Cartel é crime contra a ordem econômica. Trata-se de interferência no mecanismo de mercado que reduz o bem-estar da sociedade. Sua ocorrência é mais provável quando há poucas empresas no mercado, comparativamente a uma situação em que há muitos competidores.
No entanto a jurisprudência antitruste contém exemplos de cartéis organizados por dezenas de empresas! Mesmo profissionais liberais podem, com ou sem a coordenação de suas respectivas associações de classe, cometer prática de cartel.
Não é fácil formar e muito menos manter um cartel. Alguns fatores ajudam. Mercados com poucas empresas, condições de demanda e tecnologia relativamente estáveis, relativa uniformidade dos custos dos participantes e possibilidade de monitoramento do acordo para evitar traições constituem elementos facilitadores do cartel.
Não é fácil flagrar e punir um cartel. As condições mencionadas estão presentes em inúmeros mercados. Seria absurdo presumir, com base apenas nesse fato, que esteja ocorrendo um cartel. Tampouco basta verificar que os preços das empresas concorrentes são similares ou se movem de forma semelhante para concluir que esteja ocorrendo uma ação cartelizada.
No passado, o governo iniciou uma série de processos com acusações genéricas de cartelização sem nenhum efeito prático, mas com elevado custo para a máquina administrativa e sobretudo para a segurança jurídica.
A interação estratégica entre empresas oligopolistas admite diversos resultados, requerendo análise econômica minuciosa antes de concluir apressadamente pela ocorrência de indícios de infração. Da mesma forma, o respeito ao devido processo legal e a obtenção de provas exigem sofisticação jurídica.

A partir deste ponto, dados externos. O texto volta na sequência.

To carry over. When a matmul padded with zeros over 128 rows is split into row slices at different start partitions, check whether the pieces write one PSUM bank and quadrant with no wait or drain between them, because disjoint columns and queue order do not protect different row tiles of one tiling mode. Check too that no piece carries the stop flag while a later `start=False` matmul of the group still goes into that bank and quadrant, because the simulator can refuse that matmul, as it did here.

A atual administração está correta ao atribuir importância ao combate aos cartéis e procurar meios de aperfeiçoamento da legislação atual, em particular em relação aos chamados acordos de leniência. Mas, para isso, será imprescindível equipar os órgãos competentes dos ministérios da Justiça e da Fazenda com os recursos materiais e humanos necessários para cumprir tal missão.


Gesner Oliveira, 46, é doutor em economia pela Universidade da Califórnia (Berkeley), professor da FGV-EAESP, sócio-diretor da Tendências e ex-presidente do Cade.